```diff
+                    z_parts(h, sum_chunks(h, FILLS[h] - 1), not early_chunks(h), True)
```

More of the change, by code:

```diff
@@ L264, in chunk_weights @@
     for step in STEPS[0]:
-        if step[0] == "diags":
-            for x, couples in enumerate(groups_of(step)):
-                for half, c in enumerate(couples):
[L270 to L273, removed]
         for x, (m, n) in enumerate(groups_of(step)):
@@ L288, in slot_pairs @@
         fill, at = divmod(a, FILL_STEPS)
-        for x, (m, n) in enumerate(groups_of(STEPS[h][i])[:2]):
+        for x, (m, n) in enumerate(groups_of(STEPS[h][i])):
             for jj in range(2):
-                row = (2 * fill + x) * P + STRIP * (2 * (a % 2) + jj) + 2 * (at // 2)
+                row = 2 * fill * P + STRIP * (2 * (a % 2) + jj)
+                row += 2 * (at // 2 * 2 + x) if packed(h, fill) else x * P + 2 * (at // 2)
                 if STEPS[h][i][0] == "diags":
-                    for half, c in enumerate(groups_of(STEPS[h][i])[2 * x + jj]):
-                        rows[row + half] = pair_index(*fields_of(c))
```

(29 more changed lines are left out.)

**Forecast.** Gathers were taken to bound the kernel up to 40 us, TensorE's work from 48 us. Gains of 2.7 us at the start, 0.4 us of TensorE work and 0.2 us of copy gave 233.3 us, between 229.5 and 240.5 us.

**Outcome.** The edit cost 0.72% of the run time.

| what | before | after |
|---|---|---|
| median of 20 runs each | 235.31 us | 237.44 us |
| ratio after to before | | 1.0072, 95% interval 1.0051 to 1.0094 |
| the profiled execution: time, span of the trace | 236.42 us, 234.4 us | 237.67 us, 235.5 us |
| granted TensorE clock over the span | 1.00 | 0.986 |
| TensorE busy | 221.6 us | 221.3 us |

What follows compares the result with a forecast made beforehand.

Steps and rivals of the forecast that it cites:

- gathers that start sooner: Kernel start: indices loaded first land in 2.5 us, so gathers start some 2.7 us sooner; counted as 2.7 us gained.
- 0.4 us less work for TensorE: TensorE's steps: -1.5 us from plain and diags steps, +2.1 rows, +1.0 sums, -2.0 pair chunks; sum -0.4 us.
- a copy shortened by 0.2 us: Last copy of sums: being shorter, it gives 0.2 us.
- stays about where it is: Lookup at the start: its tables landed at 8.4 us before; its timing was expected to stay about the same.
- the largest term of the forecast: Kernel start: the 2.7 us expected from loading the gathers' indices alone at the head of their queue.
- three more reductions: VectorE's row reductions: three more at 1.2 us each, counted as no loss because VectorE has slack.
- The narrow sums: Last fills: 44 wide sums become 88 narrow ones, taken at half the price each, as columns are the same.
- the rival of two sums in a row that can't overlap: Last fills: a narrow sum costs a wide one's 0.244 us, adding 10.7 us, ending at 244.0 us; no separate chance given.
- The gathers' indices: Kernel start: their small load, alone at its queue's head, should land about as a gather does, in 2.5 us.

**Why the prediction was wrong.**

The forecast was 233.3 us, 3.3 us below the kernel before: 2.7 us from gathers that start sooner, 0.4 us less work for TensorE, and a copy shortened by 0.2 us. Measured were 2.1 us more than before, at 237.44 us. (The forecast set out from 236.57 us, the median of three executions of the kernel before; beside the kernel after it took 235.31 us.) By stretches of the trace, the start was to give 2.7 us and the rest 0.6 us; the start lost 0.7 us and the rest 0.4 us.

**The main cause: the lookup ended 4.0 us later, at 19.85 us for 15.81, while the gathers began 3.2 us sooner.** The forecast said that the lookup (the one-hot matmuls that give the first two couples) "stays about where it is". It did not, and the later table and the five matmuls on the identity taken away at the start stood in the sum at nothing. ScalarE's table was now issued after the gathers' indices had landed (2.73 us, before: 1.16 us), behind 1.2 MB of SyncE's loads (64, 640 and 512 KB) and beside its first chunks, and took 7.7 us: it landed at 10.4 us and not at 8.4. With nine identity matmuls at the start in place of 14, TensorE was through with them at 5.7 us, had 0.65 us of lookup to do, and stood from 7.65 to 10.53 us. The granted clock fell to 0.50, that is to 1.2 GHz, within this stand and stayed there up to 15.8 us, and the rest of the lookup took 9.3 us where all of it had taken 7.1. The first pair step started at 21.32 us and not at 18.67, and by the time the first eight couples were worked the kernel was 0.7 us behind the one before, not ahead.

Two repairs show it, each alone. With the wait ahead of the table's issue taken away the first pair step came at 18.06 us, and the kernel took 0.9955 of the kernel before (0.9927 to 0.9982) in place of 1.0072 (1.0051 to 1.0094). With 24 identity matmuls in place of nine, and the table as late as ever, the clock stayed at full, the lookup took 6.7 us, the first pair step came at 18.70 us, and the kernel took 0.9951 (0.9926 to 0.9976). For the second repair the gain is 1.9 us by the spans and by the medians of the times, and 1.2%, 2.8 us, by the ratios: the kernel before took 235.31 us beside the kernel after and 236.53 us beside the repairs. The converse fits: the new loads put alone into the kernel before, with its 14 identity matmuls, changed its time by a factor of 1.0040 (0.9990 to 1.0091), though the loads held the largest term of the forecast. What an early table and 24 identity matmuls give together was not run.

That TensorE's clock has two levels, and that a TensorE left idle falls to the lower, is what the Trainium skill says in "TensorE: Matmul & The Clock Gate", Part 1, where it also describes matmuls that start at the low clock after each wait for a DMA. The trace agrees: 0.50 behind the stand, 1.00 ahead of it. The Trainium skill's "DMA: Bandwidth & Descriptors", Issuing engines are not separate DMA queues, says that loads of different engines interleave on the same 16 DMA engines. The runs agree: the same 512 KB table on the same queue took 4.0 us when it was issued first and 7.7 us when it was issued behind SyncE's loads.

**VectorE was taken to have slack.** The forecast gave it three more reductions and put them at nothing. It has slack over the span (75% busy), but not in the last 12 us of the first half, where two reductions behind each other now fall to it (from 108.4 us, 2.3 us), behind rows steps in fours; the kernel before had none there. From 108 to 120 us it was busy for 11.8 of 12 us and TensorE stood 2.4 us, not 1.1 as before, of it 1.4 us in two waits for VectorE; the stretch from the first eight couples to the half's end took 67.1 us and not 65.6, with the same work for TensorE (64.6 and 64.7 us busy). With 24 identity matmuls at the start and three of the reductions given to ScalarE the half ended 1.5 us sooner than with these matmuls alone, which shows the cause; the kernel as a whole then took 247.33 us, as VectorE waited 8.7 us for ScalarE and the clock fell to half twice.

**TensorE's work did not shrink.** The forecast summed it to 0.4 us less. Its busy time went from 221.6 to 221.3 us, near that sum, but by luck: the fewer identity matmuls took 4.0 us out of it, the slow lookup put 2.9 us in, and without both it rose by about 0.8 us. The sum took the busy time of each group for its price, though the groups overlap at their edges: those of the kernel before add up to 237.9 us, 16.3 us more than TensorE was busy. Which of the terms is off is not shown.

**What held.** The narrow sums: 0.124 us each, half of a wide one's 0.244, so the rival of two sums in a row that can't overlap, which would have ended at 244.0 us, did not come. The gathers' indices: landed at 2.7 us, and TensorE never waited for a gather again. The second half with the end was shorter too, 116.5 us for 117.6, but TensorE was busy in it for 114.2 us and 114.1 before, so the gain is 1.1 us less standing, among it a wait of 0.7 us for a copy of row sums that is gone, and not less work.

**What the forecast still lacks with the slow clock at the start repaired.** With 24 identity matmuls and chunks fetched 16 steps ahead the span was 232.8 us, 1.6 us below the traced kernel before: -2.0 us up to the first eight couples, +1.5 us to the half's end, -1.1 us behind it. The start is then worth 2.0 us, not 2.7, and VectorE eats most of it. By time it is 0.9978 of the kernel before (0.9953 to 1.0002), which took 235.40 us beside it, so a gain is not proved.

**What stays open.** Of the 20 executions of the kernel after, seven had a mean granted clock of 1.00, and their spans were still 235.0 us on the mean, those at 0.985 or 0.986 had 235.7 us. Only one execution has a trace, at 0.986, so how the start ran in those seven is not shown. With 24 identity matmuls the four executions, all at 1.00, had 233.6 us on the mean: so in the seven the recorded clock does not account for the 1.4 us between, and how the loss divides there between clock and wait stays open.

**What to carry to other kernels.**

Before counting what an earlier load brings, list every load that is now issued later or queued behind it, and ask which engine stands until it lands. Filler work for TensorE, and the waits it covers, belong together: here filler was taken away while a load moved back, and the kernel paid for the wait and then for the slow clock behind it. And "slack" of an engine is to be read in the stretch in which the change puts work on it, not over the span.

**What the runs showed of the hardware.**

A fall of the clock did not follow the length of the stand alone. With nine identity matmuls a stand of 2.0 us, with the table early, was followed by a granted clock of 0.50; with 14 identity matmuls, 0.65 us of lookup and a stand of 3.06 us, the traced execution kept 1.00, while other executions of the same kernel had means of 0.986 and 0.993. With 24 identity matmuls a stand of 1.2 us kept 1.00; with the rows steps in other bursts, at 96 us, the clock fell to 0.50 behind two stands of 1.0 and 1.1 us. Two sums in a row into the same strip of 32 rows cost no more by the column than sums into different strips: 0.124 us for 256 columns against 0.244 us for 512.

» Work task:
Print only what lies in the material above starting at the line with "us, 235.5 us |" and ending at the line with "- 0.4 us less", every line exactly as given.

» Solved problem:
| the profiled execution: time, span of the trace | 236.42 us, 234.4 us | 237.67 us, 235.5 us |
| granted TensorE clock over the span | 1.00 | 0.986 |
| TensorE busy | 221.6 us | 221.3 us |

What follows compares the result with a forecast made beforehand.

Steps and rivals of the forecast that it cites:

- gathers that start sooner: Kernel start: indices loaded first land in 2.5 us, so gathers start some 2.7 us sooner; counted as 2.7 us gained.
- 0.4 us less work for TensorE: TensorE's steps: -1.5 us from plain and diags steps, +2.1 rows, +1.0 sums, -2.0 pair chunks; sum -0.4 us.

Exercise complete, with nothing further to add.